(Stored data)
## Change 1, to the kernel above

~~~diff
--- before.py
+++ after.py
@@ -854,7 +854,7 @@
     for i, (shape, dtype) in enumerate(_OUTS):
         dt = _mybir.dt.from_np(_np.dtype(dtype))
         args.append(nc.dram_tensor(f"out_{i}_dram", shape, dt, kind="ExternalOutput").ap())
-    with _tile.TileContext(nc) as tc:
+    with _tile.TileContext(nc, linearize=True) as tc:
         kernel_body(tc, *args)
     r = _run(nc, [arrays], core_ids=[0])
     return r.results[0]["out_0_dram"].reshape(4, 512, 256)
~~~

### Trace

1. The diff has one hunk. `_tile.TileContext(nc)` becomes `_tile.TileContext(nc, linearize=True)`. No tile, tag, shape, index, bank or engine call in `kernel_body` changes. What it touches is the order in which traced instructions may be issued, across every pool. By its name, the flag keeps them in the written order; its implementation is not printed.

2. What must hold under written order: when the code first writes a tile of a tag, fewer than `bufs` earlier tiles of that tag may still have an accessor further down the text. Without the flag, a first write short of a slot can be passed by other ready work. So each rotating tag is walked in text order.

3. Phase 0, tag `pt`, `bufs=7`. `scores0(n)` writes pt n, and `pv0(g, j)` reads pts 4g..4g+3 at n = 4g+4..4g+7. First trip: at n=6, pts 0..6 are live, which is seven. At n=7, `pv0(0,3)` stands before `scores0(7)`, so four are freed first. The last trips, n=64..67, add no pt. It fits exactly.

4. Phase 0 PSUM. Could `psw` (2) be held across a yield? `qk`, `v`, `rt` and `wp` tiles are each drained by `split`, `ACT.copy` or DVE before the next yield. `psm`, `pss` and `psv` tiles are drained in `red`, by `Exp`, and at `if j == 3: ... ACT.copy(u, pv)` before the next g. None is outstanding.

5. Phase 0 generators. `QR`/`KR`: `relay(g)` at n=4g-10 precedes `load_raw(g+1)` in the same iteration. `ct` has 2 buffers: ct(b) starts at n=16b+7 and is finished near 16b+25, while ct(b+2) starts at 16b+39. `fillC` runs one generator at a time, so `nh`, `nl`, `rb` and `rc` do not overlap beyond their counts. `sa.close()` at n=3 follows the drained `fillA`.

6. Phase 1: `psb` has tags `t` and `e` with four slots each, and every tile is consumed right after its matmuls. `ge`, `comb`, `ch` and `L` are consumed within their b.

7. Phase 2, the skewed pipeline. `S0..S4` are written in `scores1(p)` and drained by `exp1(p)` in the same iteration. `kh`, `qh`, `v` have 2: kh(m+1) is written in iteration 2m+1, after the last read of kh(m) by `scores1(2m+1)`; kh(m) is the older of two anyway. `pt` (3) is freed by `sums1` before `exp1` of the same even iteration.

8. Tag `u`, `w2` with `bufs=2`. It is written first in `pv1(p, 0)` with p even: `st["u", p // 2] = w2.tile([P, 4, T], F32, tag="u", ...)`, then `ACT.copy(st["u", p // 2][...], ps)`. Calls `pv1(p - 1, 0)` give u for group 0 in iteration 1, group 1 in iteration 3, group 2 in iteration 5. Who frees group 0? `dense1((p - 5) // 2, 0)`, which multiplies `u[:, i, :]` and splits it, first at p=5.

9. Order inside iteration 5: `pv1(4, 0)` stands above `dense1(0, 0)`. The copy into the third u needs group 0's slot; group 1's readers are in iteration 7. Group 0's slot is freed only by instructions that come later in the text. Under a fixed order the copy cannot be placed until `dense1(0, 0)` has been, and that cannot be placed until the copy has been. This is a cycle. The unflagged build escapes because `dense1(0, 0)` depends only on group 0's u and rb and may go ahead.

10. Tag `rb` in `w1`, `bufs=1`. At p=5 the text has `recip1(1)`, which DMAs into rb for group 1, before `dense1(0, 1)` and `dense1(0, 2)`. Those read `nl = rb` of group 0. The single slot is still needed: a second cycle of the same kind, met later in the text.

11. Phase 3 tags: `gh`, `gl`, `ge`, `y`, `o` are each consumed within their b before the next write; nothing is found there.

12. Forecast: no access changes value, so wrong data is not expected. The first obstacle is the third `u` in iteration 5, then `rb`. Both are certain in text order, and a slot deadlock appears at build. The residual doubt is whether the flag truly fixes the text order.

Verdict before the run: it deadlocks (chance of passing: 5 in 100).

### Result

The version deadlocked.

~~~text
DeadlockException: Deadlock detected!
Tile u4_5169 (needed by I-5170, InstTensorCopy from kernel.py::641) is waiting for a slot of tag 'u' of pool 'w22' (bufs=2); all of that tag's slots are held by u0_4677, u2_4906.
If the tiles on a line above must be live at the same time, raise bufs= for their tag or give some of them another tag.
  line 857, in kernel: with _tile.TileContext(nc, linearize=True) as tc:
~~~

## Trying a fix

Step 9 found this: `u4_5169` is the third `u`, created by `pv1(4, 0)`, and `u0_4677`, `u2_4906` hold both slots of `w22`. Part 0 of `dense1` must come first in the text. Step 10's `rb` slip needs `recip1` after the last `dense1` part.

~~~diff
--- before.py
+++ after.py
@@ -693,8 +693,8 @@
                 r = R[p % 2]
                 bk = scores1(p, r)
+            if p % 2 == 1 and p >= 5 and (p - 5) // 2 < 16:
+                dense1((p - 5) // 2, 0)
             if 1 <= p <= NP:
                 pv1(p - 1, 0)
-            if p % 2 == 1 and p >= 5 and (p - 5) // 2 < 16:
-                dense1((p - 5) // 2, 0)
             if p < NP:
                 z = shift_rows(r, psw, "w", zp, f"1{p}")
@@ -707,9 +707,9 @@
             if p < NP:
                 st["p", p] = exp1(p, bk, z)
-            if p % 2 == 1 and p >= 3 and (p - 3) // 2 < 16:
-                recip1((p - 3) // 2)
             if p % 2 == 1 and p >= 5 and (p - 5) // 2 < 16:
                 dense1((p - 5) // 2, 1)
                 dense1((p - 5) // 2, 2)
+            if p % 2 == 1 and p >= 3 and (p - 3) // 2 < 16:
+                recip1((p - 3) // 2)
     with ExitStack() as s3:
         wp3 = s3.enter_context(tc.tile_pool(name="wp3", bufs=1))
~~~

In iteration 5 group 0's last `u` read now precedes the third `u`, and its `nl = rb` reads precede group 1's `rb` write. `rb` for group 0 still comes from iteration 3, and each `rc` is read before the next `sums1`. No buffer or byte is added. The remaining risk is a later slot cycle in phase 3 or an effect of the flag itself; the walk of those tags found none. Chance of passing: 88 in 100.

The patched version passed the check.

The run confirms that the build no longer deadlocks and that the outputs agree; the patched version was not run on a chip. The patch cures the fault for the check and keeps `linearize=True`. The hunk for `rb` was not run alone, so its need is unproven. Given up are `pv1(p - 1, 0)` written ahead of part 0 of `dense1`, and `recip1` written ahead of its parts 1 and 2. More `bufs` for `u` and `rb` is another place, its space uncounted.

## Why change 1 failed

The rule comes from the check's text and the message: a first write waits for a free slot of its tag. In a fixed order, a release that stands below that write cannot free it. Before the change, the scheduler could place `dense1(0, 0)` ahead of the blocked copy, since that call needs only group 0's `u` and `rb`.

→ YOUR GOAL
For each line of the data that includes the word "within", return a copy of it.

→ RESULT FOR THIS TASK
6. Phase 1: `psb` has tags `t` and `e` with four slots each, and every tile is consumed right after its matmuls. `ge`, `comb`, `ch` and `L` are consumed within their b.
11. Phase 3 tags: `gh`, `gl`, `ge`, `y`, `o` are each consumed within their b before the next write; nothing is found there.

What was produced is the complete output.